(Extracted records)

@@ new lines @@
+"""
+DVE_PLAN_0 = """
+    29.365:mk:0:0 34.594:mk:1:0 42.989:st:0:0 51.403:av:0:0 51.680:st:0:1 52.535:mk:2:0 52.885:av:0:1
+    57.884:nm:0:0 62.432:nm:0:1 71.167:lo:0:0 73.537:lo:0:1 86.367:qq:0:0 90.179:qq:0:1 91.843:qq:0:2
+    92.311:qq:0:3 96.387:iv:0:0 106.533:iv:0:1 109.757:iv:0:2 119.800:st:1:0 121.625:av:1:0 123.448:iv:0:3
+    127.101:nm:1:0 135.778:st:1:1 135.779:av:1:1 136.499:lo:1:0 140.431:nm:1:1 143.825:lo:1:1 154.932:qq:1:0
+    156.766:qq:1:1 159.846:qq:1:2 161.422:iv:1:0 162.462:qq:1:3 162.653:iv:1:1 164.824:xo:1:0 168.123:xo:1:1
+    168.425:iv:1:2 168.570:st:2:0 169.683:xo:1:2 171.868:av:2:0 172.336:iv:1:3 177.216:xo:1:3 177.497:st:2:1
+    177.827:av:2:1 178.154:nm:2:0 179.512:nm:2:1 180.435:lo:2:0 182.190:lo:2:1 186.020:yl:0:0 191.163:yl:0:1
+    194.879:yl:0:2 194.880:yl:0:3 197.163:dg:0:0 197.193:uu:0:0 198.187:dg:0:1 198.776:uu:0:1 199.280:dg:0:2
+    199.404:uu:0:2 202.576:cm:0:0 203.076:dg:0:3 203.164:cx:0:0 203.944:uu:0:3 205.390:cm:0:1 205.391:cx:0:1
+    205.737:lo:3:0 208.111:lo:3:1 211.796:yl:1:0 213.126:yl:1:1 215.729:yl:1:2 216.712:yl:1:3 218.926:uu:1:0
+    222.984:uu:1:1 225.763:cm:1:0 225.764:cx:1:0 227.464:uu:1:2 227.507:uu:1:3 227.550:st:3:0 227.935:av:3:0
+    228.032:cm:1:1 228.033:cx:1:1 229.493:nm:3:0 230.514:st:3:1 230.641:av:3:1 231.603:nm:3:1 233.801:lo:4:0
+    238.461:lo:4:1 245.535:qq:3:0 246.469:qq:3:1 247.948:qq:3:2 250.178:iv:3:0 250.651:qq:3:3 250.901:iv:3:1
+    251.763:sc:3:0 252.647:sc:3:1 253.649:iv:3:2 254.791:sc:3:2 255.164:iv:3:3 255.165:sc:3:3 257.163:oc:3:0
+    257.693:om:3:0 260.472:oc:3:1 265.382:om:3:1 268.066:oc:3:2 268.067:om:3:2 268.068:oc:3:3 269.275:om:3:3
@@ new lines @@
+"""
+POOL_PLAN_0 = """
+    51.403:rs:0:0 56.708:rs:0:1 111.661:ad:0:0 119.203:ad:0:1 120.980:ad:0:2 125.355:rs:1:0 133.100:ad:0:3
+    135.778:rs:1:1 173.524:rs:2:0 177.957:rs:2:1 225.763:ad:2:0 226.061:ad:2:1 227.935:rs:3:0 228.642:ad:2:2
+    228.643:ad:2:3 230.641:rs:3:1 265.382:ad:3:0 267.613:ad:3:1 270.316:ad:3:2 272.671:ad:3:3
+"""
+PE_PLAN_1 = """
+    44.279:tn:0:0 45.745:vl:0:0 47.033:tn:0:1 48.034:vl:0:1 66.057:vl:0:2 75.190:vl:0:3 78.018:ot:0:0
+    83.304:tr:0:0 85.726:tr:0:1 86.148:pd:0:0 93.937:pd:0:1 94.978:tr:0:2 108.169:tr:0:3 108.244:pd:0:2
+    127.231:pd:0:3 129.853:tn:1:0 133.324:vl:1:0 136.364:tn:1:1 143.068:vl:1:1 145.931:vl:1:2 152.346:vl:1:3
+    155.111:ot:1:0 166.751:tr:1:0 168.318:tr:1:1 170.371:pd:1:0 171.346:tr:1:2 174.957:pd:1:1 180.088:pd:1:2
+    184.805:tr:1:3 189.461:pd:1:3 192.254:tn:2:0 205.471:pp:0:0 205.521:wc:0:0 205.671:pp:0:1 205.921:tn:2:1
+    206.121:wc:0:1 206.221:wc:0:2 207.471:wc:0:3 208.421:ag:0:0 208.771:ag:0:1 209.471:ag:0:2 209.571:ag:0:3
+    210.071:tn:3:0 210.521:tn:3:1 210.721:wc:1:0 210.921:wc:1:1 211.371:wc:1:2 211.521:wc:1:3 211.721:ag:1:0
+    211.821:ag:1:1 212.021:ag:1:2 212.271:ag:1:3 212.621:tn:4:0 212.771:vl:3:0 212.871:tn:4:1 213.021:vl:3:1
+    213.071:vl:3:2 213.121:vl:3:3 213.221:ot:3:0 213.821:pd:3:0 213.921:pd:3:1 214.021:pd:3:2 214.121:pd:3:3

Aim of the exercise:
An exact copy of every entry above is the expected answer.

Your solution:
@@ new lines @@
+"""
+DVE_PLAN_0 = """
+    29.365:mk:0:0 34.594:mk:1:0 42.989:st:0:0 51.403:av:0:0 51.680:st:0:1 52.535:mk:2:0 52.885:av:0:1
+    57.884:nm:0:0 62.432:nm:0:1 71.167:lo:0:0 73.537:lo:0:1 86.367:qq:0:0 90.179:qq:0:1 91.843:qq:0:2
+    92.311:qq:0:3 96.387:iv:0:0 106.533:iv:0:1 109.757:iv:0:2 119.800:st:1:0 121.625:av:1:0 123.448:iv:0:3
+    127.101:nm:1:0 135.778:st:1:1 135.779:av:1:1 136.499:lo:1:0 140.431:nm:1:1 143.825:lo:1:1 154.932:qq:1:0
+    156.766:qq:1:1 159.846:qq:1:2 161.422:iv:1:0 162.462:qq:1:3 162.653:iv:1:1 164.824:xo:1:0 168.123:xo:1:1
+    168.425:iv:1:2 168.570:st:2:0 169.683:xo:1:2 171.868:av:2:0 172.336:iv:1:3 177.216:xo:1:3 177.497:st:2:1
+    177.827:av:2:1 178.154:nm:2:0 179.512:nm:2:1 180.435:lo:2:0 182.190:lo:2:1 186.020:yl:0:0 191.163:yl:0:1
+    194.879:yl:0:2 194.880:yl:0:3 197.163:dg:0:0 197.193:uu:0:0 198.187:dg:0:1 198.776:uu:0:1 199.280:dg:0:2
+    199.404:uu:0:2 202.576:cm:0:0 203.076:dg:0:3 203.164:cx:0:0 203.944:uu:0:3 205.390:cm:0:1 205.391:cx:0:1
+    205.737:lo:3:0 208.111:lo:3:1 211.796:yl:1:0 213.126:yl:1:1 215.729:yl:1:2 216.712:yl:1:3 218.926:uu:1:0
+    222.984:uu:1:1 225.763:cm:1:0 225.764:cx:1:0 227.464:uu:1:2 227.507:uu:1:3 227.550:st:3:0 227.935:av:3:0
+    228.032:cm:1:1 228.033:cx:1:1 229.493:nm:3:0 230.514:st:3:1 230.641:av:3:1 231.603:nm:3:1 233.801:lo:4:0
+    238.461:lo:4:1 245.535:qq:3:0 246.469:qq:3:1 247.948:qq:3:2 250.178:iv:3:0 250.651:qq:3:3 250.901:iv:3:1
+    251.763:sc:3:0 252.647:sc:3:1 253.649:iv:3:2 254.791:sc:3:2 255.164:iv:3:3 255.165:sc:3:3 257.163:oc:3:0
+    257.693:om:3:0 260.472:oc:3:1 265.382:om:3:1 268.066:oc:3:2 268.067:om:3:2 268.068:oc:3:3 269.275:om:3:3
@@ new lines @@
+"""
+POOL_PLAN_0 = """
+    51.403:rs:0:0 56.708:rs:0:1 111.661:ad:0:0 119.203:ad:0:1 120.980:ad:0:2 125.355:rs:1:0 133.100:ad:0:3
+    135.778:rs:1:1 173.524:rs:2:0 177.957:rs:2:1 225.763:ad:2:0 226.061:ad:2:1 227.935:rs:3:0 228.642:ad:2:2
+    228.643:ad:2:3 230.641:rs:3:1 265.382:ad:3:0 267.613:ad:3:1 270.316:ad:3:2 272.671:ad:3:3
+"""
+PE_PLAN_1 = """
+    44.279:tn:0:0 45.745:vl:0:0 47.033:tn:0:1 48.034:vl:0:1 66.057:vl:0:2 75.190:vl:0:3 78.018:ot:0:0
+    83.304:tr:0:0 85.726:tr:0:1 86.148:pd:0:0 93.937:pd:0:1 94.978:tr:0:2 108.169:tr:0:3 108.244:pd:0:2
+    127.231:pd:0:3 129.853:tn:1:0 133.324:vl:1:0 136.364:tn:1:1 143.068:vl:1:1 145.931:vl:1:2 152.346:vl:1:3
+    155.111:ot:1:0 166.751:tr:1:0 168.318:tr:1:1 170.371:pd:1:0 171.346:tr:1:2 174.957:pd:1:1 180.088:pd:1:2
+    184.805:tr:1:3 189.461:pd:1:3 192.254:tn:2:0 205.471:pp:0:0 205.521:wc:0:0 205.671:pp:0:1 205.921:tn:2:1
+    206.121:wc:0:1 206.221:wc:0:2 207.471:wc:0:3 208.421:ag:0:0 208.771:ag:0:1 209.471:ag:0:2 209.571:ag:0:3
+    210.071:tn:3:0 210.521:tn:3:1 210.721:wc:1:0 210.921:wc:1:1 211.371:wc:1:2 211.521:wc:1:3 211.721:ag:1:0
+    211.821:ag:1:1 212.021:ag:1:2 212.271:ag:1:3 212.621:tn:4:0 212.771:vl:3:0 212.871:tn:4:1 213.021:vl:3:1
+    213.071:vl:3:2 213.121:vl:3:3 213.221:ot:3:0 213.821:pd:3:0 213.921:pd:3:1 214.021:pd:3:2 214.121:pd:3:3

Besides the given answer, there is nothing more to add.